*** Opening Exercise inputs ***

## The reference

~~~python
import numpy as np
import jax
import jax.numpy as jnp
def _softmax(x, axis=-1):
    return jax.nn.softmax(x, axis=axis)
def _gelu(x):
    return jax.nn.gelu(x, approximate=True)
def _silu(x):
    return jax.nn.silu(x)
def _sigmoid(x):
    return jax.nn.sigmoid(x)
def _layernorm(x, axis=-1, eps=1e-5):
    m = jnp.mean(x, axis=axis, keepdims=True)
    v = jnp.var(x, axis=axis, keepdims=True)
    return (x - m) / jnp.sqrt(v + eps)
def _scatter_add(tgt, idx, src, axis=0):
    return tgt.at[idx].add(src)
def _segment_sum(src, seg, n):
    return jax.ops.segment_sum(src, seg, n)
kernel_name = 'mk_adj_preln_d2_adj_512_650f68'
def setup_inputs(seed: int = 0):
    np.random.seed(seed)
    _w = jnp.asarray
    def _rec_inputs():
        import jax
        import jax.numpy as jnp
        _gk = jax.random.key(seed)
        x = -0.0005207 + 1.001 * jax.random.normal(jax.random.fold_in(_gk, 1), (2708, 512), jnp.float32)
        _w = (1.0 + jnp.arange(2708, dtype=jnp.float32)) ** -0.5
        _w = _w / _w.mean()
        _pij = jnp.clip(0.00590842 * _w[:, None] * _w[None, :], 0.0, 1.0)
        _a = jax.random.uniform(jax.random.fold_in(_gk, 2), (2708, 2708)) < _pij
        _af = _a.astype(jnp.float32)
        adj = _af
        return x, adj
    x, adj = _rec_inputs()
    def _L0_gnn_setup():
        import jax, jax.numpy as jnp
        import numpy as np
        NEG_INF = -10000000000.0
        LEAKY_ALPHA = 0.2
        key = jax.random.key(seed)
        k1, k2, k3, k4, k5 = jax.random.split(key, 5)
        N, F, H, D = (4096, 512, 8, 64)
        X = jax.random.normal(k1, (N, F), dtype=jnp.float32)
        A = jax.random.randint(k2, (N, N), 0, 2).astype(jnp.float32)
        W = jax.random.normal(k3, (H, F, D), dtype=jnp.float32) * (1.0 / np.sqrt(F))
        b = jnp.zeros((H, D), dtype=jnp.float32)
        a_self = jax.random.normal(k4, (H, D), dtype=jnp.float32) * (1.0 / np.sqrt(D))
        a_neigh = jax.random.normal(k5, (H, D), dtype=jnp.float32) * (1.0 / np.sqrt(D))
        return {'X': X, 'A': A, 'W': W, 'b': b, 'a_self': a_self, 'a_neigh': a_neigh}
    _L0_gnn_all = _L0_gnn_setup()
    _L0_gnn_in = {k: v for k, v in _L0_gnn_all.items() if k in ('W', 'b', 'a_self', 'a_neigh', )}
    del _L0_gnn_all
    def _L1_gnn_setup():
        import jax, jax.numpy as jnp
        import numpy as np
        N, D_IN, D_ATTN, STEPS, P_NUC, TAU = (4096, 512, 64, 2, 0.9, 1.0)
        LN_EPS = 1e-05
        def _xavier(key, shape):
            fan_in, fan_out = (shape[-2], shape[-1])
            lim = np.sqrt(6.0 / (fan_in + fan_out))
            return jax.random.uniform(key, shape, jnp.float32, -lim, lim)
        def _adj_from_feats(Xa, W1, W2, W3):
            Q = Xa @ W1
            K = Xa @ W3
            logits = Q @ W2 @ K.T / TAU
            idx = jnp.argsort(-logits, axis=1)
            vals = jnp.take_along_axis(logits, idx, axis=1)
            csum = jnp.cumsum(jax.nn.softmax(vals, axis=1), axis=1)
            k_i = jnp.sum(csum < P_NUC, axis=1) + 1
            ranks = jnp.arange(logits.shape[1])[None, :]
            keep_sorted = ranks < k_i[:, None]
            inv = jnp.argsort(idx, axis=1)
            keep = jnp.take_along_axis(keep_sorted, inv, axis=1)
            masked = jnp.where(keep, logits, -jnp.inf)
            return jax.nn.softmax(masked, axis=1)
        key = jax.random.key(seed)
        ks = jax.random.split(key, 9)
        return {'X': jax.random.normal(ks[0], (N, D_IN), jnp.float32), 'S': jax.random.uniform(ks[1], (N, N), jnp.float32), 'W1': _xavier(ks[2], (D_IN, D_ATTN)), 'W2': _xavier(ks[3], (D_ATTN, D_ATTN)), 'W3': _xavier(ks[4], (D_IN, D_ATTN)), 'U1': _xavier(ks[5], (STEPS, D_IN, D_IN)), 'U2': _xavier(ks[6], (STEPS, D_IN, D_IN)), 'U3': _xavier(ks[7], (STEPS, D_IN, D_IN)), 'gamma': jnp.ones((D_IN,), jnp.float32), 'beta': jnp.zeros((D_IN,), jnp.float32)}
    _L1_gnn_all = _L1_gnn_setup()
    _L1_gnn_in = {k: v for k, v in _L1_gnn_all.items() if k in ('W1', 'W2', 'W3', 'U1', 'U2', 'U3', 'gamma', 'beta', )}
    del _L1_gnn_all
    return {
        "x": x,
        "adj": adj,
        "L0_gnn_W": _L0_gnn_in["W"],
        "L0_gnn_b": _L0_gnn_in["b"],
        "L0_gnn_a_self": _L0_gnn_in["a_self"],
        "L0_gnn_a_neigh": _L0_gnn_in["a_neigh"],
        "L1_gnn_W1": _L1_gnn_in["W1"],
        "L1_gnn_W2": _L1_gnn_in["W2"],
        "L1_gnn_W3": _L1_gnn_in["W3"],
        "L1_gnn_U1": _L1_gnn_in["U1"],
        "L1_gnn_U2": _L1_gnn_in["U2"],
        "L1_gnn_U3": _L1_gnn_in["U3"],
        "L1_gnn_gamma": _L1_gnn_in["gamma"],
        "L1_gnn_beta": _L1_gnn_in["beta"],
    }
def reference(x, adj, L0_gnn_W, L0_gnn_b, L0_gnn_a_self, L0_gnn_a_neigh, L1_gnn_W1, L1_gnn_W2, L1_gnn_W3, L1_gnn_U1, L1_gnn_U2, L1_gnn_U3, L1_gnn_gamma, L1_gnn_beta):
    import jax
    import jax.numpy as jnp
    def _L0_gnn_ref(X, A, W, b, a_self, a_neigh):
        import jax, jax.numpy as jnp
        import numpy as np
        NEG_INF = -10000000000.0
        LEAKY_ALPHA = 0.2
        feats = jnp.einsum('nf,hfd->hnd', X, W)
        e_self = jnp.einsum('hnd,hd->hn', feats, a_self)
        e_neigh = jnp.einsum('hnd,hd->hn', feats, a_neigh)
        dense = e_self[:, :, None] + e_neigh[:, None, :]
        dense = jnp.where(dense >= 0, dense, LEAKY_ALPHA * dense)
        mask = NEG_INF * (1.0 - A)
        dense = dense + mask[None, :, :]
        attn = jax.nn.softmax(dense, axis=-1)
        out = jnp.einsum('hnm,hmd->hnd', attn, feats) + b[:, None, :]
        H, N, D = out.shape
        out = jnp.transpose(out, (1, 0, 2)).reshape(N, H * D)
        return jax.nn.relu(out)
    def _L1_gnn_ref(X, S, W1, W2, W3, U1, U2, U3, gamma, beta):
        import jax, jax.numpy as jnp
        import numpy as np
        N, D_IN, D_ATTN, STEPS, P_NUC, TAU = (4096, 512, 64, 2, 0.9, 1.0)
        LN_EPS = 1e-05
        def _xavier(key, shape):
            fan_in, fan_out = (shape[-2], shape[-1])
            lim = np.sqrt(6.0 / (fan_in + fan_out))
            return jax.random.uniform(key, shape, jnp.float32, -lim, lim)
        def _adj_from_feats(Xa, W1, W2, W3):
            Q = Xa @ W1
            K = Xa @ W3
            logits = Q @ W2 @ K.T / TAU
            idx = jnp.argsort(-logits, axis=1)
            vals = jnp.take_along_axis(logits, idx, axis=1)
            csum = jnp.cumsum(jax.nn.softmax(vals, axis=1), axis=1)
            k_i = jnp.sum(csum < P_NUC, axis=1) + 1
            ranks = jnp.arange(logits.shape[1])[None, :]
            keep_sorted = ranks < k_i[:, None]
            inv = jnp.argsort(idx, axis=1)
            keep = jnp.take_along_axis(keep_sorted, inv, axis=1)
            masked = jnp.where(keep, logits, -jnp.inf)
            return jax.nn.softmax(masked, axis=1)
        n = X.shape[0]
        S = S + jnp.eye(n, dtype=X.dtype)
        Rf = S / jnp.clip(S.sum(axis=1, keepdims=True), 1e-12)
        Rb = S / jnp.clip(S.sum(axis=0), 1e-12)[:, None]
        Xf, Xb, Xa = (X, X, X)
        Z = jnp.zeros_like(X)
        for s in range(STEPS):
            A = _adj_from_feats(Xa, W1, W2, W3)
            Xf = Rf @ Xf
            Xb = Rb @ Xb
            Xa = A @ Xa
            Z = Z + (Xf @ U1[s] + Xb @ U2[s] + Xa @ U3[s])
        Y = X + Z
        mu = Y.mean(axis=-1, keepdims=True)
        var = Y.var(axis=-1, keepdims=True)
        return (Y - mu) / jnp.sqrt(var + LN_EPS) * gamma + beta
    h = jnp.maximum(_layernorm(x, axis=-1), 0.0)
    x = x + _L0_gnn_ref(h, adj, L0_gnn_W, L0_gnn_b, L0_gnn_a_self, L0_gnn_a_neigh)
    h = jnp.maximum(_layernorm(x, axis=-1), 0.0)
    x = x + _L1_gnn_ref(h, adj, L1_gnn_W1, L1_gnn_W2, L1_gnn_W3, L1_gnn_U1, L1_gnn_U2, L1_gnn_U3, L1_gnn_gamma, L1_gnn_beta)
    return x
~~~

*** Closing Exercise inputs ***

Work required:
Determine how many lines of the data include the word "True". Reply with the count and no other text.

Answer to the problem:
6